Financial services companies such as banks and insurance have been one of the early adopters of RPA.
In 2017, the Japanese financial giant, Sumitomo Mitsui Financial Group (SMFG), Inc., decided to improve their productivity and operational efficiency. Their goal was to reduce the operational costs by JPY 50 billion by the end of 2020 and JPY 100 million by mid-term.
They realized that the only way to meet this goal is by harnessing the power of Robotic Process Automation (RPA). SMFG has started to use RPA to automate compliance and risks, preparation of customer reports, and routine operational processes related to loans, currency exchange, etc.
RPA has enabled SMFG to save 400,000 hours of employee time.
According to Gartner’s 2019 poll, 80% of finance leaders have implemented RPA or are planning to do so in the future.
So, what makes RPA so popular among financial services companies?
Simplify Customer Onboarding
According to a survey by Deloitte, 38% of customers drop off the onboarding process due to paperwork, and the volume of information asked by financial institutions. Additionally, customers are also required to complete their Know Your Customer (KYC) and Anti-Money Laundering (AML) processes. This delays the process of onboarding and leaves the customers frustrated.
According to KPMG, over $228 million is spent on customer onboarding.
Financial service companies cannot afford to lose customers due to paperwork or a disengaging onboarding process. That’s where RPA can help. RPA can simplify the process by capturing data from the KYC documents using optical character recognition (OCR). This data can be compared with the one provided by the customer and can be accepted or rejected depending on whether all data matches. The entire process that would ideally take 2 or 34 weeks can be reduced to just a few days using RPA.

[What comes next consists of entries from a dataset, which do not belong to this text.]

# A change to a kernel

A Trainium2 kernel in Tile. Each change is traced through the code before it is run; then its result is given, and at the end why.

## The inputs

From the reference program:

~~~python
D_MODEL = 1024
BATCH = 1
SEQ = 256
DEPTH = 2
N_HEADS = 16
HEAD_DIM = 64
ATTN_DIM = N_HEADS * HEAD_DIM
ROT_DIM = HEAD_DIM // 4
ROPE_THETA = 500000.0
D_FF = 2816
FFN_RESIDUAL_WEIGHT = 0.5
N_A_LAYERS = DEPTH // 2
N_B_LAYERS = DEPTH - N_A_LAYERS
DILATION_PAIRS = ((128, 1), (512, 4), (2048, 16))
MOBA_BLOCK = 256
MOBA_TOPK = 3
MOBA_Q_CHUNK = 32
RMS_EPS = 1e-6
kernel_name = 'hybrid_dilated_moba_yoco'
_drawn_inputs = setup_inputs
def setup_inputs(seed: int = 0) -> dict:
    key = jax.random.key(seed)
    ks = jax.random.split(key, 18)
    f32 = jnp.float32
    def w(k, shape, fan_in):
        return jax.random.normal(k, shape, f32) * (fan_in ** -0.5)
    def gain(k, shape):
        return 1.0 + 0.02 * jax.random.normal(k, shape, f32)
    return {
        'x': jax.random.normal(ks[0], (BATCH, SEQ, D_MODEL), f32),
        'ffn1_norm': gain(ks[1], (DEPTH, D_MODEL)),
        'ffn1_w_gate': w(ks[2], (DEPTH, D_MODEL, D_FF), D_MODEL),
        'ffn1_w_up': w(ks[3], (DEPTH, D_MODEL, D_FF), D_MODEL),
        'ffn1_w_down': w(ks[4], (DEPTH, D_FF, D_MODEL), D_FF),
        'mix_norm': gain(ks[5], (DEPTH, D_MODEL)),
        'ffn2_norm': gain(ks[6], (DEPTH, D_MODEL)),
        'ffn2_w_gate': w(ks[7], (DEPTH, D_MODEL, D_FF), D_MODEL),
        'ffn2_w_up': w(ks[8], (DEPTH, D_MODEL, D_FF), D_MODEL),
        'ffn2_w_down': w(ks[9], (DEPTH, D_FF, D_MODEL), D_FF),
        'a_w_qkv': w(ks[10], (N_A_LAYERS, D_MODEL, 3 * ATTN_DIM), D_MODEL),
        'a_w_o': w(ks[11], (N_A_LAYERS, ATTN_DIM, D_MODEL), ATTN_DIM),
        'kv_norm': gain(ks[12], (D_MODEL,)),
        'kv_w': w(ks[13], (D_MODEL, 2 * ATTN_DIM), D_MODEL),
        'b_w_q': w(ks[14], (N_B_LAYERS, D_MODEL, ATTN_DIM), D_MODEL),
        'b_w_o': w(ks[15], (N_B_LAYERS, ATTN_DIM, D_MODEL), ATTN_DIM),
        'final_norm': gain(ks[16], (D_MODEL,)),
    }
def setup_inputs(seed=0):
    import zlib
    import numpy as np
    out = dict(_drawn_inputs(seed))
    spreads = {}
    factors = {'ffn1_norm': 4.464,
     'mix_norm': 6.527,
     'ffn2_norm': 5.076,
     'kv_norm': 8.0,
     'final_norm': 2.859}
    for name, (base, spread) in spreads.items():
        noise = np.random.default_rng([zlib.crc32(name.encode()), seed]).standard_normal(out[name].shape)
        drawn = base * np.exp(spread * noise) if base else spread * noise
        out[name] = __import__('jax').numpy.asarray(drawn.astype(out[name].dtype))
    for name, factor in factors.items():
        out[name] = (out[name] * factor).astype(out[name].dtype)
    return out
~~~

Danske Bank, for example, has been able to reduce its onboarding process from 30 minutes to a few seconds.
Maximize Productivity, Minimize Errors
Due to the huge amount of data that financial services companies handle daily, even a battery of employees cannot assure a 100% error-free process. Human errors are natural to occur, and human productivity is bound to be affected in the long-term. RPA, on the other hand, can work 24/7/365. It mimics the actions of the human workforce and automates manual, repetitive tasks such as updating records, validating customer details, report generation, etc. This leaves little scope for errors and can potentially displace up to 30x the work of human FTE.
Improved Customer Service
Financial services companies deal with hundreds of customers daily. To serve these customers better, companies have been started using RPA to automate their routine tasks. It frees up the employees to focus on more crucial tasks such as engaging with customers, building trust, and responding to customer’s queries. Companies have also been using RPA in customer service.
Take Royal Bank of Canada, for example, has been using smart chatbots to improve customer service.
High Adherence to Compliance
Finance companies operate in a highly regulated environment. A single oversight can lead the company to significant losses and bring disrepute. Considering that RPA is rule-based, it can flag any discrepancy in data or process and detect frauds at an early stage.
According to a survey by Accenture, 73% of compliance officers believe that RPA can enable them to improve the quality of the compliance process. In fact, a Deloitte survey showed that 85% of respondents thought that RPA met or exceeded their expectations in compliance.
A survey by CFA Institute revealed that automation had helped companies to reduce headcount in the asset management industry by 70% and save costs up to 40%.
Prudential Insurance, for example, used RPA to identify mismatches in information, validate if the two services were of the same individual, look for inversion of the policy number, and check if there was a loan on the policy. The automation process helped the company to save up to $500,000.
Leslie Willcocks, a professor at the London School of Economics, says that RPA can typically make an ROI of 30% to 200% for companies.
From helping banks to deliver a superior experience to customers at every touchpoint to simplifying claims processes for insurance customers, RPA can help financial services companies to transform into customer-centric companies that engage and not just sell to customers. It can move them from having a transactional relationship to a more meaningful engagement with customers.
Remember, RPA can make or break the way companies function. Hence, a careful need and process analytics is essential before taking a plunge.